Por lo que pienso y sugiero que es necesario «desacralizar» la palabra Democracia (aludí a que está sobre--sacralizada) y considerar que, no siendo más que la envoltura política de nuestro vivir cotidiano y de nuestra organización pública, sin embargo está suplantando la función de cultivo y orientación en todos aquellos espacios vitales más substanciales y profundos, y pervirtiendo aquellas costumbres, decisiones, incluso valores, que nos permiten vivir y convivir «con sentido». Incluso se llega a sentenciar, desde destacados representantes políticos, que «la democracia está por encima de las leyes», cuando según una elemental filosofía política, Democracia no es otra cosa sino un sistema de generar y elaborar leyes que nos rijan a todos y aseguren nuestra mejor convivencia; y de aplicarlas en beneficio igualitario de todos los ciudadanos.

Pero viene sucediendo que a la voz inapelable de «democracia», se ha desplegado en la consciencia colectiva --como emergentes de la barriga del caballo de Troya-- la simpatía hacia todo lo bajo y maleducado: la libertad de expresión está sirviendo de tapujo para justificar el falso testimonio, la grosería, la chabacanería, el insulto, las fake news, la chulería, la burla despiadada, el desprecio a los más sagrados valores conquistados y transmitidos por lo que hasta muy recientemente conocíamos por civilización, educación, modales y cultura.
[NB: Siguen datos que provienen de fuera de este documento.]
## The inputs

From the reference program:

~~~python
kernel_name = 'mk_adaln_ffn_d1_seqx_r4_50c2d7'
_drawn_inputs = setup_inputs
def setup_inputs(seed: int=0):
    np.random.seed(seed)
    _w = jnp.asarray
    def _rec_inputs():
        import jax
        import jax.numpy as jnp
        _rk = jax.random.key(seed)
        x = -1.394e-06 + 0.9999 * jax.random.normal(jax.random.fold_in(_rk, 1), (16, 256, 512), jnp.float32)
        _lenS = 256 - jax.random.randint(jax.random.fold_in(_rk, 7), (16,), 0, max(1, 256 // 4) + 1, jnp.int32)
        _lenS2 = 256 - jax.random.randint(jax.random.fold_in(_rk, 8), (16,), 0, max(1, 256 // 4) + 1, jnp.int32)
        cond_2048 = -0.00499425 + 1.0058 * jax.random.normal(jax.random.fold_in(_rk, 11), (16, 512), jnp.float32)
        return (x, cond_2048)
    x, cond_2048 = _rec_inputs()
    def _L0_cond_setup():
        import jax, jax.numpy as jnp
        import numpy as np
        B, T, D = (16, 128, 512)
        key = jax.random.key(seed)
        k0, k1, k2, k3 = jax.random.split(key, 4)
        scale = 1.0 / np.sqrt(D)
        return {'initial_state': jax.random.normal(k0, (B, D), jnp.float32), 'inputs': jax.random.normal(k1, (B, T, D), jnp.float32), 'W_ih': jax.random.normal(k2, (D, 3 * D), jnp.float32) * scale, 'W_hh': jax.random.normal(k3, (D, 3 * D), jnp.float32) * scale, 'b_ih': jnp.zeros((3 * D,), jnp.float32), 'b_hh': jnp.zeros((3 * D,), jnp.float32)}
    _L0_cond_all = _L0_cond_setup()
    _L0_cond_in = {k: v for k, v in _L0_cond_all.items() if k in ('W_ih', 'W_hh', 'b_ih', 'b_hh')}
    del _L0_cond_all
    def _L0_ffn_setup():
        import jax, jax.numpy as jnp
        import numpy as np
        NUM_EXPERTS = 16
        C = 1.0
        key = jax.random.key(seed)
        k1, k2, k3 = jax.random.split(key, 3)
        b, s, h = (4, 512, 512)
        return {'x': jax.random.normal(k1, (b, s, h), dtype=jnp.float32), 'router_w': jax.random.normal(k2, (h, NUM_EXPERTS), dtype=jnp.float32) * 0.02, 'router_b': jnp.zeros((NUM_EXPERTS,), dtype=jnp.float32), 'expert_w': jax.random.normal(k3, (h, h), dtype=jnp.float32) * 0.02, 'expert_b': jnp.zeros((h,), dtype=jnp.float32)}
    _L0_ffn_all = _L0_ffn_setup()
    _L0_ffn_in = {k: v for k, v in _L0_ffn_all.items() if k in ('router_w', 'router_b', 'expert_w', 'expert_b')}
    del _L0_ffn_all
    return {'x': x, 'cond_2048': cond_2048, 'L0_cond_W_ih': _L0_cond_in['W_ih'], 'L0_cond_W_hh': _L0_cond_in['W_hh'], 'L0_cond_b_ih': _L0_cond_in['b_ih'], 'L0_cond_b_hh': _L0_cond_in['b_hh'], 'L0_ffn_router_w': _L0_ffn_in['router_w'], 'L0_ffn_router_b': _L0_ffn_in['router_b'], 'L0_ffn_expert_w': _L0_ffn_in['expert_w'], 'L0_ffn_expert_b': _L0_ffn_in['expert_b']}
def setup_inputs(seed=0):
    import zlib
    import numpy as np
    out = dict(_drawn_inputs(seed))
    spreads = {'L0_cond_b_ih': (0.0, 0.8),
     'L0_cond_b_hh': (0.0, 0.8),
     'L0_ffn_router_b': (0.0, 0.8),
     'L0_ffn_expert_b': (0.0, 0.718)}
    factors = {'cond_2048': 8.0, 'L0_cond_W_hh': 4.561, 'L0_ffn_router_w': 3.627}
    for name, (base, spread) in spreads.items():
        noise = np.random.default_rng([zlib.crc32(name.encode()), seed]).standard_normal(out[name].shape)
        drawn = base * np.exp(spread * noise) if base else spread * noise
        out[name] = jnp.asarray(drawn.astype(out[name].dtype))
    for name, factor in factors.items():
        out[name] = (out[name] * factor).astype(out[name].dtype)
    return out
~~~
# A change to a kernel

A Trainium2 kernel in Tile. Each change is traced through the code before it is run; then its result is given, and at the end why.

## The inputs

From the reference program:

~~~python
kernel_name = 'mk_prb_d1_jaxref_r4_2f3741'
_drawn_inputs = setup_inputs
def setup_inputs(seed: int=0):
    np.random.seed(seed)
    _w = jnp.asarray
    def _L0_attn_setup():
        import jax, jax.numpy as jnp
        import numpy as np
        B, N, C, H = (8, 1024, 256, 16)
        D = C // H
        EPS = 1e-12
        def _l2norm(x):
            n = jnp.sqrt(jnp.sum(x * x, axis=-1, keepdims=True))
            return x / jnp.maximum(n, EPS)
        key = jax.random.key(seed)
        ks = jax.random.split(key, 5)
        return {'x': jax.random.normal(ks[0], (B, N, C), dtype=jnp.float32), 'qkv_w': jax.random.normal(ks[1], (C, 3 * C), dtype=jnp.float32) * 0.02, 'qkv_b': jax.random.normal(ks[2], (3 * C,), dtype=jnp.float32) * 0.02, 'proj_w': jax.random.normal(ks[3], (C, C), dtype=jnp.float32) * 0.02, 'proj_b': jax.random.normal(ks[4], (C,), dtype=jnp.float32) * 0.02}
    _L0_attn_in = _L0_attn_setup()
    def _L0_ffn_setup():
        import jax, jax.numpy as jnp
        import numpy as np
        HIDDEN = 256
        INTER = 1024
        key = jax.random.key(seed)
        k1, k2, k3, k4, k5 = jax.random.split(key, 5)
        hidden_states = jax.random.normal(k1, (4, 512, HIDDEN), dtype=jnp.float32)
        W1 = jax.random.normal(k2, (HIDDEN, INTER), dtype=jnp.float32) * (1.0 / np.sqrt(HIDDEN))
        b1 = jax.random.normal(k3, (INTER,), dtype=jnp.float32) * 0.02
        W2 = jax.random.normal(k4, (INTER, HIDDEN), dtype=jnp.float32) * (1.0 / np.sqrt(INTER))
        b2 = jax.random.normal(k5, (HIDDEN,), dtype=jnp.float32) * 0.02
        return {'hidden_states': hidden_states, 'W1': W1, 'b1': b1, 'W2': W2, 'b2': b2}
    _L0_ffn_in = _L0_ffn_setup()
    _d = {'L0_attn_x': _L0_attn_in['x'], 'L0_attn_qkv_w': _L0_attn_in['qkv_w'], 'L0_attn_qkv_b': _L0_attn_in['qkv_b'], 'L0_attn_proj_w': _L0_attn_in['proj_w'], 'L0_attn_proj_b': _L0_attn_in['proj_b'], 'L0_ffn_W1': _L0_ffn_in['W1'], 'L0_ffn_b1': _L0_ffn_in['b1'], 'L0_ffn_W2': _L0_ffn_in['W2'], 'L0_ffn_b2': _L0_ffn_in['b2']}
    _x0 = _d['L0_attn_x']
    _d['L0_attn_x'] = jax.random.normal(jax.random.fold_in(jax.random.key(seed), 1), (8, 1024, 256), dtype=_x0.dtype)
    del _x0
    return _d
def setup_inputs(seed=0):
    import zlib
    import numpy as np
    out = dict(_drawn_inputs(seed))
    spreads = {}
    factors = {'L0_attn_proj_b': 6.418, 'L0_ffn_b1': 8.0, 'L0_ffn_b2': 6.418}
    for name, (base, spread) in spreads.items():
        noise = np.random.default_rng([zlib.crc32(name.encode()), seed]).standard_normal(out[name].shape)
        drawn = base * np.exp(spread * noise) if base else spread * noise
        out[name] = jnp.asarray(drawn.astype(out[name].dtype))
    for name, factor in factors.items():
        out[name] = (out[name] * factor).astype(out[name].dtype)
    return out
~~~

Hasta en la indumentaria parece valorarse como superior y deseable lo sucio sobre lo cuidado y limpio; lo roto y desgarrado sobre lo nuevo o zurcido... Y lo «decente» (quod decet, decían los clásicos latinos: lo que es oportuno según el lugar, el momento y las personas) parece haber perdido valor frente a la invasión de lo indecente, lo desagradable, lo insolente... y, alguna vez también, hasta lo soez y lo repugnante.

Es por esto que se llega muchas veces a tener la impresión de que la época en que la democracia despertaba sentimientos nobles, saludables, y de impulso ascendente, garantía del verdadero progreso, pertenece ya al pasado. Lo que hoy llamamos democracia más bien representa una degeneración de los corazones y, en consecuencia, de los valores elevados que pudieran sostener el edificio del progreso y de la civilización.

Ya por los años veinte del siglo pasado, el filósofo, profesor de la Universidad de Hamburgo, Ernst Cassirer, advertía en sus estudios de Idealismo crítico sobre los peligros a los que toda cultura moderna se expone: «Cada cultura es manifiestamente susceptible de regresión, cualquier avance en la evolución, es reversible». ¿Será éste el diagnóstico que hoy correspondería aplicar a nuestra degradada Democracia?